Mabel ainda lembrou que a votação só não ocorreu em dezembro porque existia um compromisso de todos os partidos, inclusive aqueles da oposição, de que a votação seria em março, sem obstrução. O líder do PMDB, deputado Henrique Eduardo Alves (RN), também acredita na votação a partir de março. Para ele, o importante é que a matéria entre em pauta e cada um vote como quiser (contra ou a favor), pois o desejo da sociedade é ver esse assunto definido.

Na contramão dos interesses do governo e da base aliada, no entanto, o líder do PSDB, deputado José Aníbal (SP), disse, na última terça-feira (10), que a crise financeira internacional inviabilizou a discussão da reforma tributária. “Todo o mundo sabe que é um tema controverso, que não vai ser decidido nas circunstâncias atuais. Criam-se expectativas de que, no final, não serão concretizadas e só vão provocar desgaste para a Câmara”, opinou.

Votação fatiada

Já o líder do DEM, deputado Ronaldo Caiado (GO), não descartou a votação fatiada da matéria e lembrou que, além da reforma tributária, a política também aguarda votação.

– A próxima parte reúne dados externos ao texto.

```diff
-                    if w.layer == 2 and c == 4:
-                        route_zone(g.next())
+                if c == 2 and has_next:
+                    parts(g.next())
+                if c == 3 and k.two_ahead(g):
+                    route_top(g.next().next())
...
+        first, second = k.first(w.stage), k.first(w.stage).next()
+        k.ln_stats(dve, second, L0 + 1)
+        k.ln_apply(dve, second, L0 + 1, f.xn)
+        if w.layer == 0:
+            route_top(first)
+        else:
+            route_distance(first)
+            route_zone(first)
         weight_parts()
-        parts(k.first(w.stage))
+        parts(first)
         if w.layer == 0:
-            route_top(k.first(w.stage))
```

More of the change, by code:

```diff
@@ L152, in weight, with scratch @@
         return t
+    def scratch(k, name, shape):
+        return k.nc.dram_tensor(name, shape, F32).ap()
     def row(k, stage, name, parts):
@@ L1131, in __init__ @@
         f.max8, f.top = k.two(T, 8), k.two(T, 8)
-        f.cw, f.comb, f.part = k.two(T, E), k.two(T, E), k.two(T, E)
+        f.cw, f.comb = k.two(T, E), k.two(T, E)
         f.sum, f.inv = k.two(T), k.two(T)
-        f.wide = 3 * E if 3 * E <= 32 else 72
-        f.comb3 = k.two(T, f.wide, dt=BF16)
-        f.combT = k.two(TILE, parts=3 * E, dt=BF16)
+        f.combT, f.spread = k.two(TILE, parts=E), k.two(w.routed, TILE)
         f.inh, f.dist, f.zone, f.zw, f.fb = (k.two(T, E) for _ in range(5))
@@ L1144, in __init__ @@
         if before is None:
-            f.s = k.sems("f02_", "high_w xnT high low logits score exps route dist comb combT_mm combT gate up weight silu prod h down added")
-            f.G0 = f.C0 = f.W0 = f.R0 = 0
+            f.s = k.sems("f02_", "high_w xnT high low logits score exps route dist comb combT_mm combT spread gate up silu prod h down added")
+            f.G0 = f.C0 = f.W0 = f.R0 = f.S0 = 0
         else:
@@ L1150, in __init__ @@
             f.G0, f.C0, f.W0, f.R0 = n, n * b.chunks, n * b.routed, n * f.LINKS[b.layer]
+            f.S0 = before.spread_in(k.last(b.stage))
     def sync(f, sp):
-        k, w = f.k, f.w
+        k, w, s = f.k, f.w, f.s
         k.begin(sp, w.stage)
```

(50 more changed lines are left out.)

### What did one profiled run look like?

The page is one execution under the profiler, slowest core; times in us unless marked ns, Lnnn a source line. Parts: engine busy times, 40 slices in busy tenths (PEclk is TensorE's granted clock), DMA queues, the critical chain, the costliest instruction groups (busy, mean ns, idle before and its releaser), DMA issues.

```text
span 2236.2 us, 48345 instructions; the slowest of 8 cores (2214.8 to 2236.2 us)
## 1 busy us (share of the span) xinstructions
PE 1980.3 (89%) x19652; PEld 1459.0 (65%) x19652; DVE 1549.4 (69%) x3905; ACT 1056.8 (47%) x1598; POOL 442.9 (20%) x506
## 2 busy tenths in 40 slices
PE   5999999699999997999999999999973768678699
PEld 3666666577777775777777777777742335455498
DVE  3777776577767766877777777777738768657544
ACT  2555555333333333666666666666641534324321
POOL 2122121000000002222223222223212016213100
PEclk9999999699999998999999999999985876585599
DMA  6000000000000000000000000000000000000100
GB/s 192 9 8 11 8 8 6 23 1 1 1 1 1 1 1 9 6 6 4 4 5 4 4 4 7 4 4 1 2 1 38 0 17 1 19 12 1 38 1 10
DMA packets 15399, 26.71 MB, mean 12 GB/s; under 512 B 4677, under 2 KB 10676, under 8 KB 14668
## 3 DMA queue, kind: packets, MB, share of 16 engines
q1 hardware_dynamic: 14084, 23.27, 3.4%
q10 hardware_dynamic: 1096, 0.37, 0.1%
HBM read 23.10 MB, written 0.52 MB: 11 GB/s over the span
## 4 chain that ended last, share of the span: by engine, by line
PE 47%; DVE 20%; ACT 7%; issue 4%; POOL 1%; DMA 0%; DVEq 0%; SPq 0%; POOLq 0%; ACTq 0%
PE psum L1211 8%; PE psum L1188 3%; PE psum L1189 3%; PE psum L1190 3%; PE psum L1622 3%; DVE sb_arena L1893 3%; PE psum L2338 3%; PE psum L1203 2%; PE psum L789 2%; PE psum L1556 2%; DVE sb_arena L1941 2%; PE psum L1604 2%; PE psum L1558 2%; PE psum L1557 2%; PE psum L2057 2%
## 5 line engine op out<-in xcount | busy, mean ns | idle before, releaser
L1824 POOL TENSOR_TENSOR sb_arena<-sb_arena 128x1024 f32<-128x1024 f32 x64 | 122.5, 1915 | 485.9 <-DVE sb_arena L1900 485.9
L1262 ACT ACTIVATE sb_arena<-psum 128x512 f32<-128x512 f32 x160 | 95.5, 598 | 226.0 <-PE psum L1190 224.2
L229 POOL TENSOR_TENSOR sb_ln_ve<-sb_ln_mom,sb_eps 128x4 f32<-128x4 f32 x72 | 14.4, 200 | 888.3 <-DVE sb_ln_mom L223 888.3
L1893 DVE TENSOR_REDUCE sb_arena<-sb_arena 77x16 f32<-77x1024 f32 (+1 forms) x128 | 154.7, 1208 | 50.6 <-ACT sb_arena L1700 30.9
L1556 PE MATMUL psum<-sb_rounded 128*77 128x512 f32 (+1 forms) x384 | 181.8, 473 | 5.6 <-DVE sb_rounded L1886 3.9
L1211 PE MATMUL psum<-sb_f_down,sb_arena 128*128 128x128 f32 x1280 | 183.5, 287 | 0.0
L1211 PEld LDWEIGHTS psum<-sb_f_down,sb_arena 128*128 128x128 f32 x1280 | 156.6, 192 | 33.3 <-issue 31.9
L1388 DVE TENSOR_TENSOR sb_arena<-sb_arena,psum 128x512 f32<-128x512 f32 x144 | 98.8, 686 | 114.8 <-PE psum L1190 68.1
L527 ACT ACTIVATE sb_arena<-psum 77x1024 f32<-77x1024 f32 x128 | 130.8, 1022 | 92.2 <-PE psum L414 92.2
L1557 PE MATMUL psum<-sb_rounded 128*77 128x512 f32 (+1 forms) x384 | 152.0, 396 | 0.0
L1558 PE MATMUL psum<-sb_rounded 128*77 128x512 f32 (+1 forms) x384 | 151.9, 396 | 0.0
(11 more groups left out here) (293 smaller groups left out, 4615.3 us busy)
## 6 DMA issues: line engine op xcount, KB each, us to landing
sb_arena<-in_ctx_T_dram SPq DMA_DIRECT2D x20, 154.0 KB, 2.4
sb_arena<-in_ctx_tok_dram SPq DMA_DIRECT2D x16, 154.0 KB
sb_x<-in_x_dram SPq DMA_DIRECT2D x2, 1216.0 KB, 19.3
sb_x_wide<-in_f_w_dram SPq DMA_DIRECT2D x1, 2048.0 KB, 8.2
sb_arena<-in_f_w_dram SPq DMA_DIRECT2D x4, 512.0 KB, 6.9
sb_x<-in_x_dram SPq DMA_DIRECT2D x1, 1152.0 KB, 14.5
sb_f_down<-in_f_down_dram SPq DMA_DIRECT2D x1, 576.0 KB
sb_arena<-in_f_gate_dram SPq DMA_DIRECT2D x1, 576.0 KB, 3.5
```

De acordo com ele, só um acordo de líderes vai definir a análise ou não da reforma ainda neste semestre.

“Será necessário um acordo, entre os líderes, para saber qual reforma tem maior grau de consenso para ser pautada. Como será o processo de votação ninguém sabe. É algo que depende do Plenário, e nem sempre aquilo que é tratado na reunião de líderes acontece em Plenário”, alertou.

“Não há chance nenhuma de o DEM aprovar o texto que está aí”, acrescentou Caiado (GO), que disse que a matéria sequer será pautada. “Ninguém vai colocar em pauta, sem o mínimo de consenso com a oposição, algo que depende de 308 votos”.

Se depender do líder do PSDB, José Aníbal, a reforma tributária vai se restringir a mudanças pontuais para simplificar a legislação. “Há o que mudar? Há. Vamos simplificar, porque a gestão tributária das empresas custa muito caro”.

Ajuda a empresas

Em resposta aos deputados da oposição, Mabel afirmou que, ao contrário do que pensa Aníbal, a reforma tributária “vai ajudar a tirar o Brasil da crise”. “Ela cria incentivos para as empresas, reduz a carga tributária para alguns setores e desonera a folha de salários”, exemplificou.

O presidente da CNI (Confederação Nacional da Indústria), deputado Armando Monteiro (PTB-PE), apoia a votação do texto de Mabel. “Todos os setores da sociedade entendem que o sistema tributário subtrai a competitividade do produto nacional, cria embaraços para as empresas e para o cidadão. Está na hora de modernizá-lo”.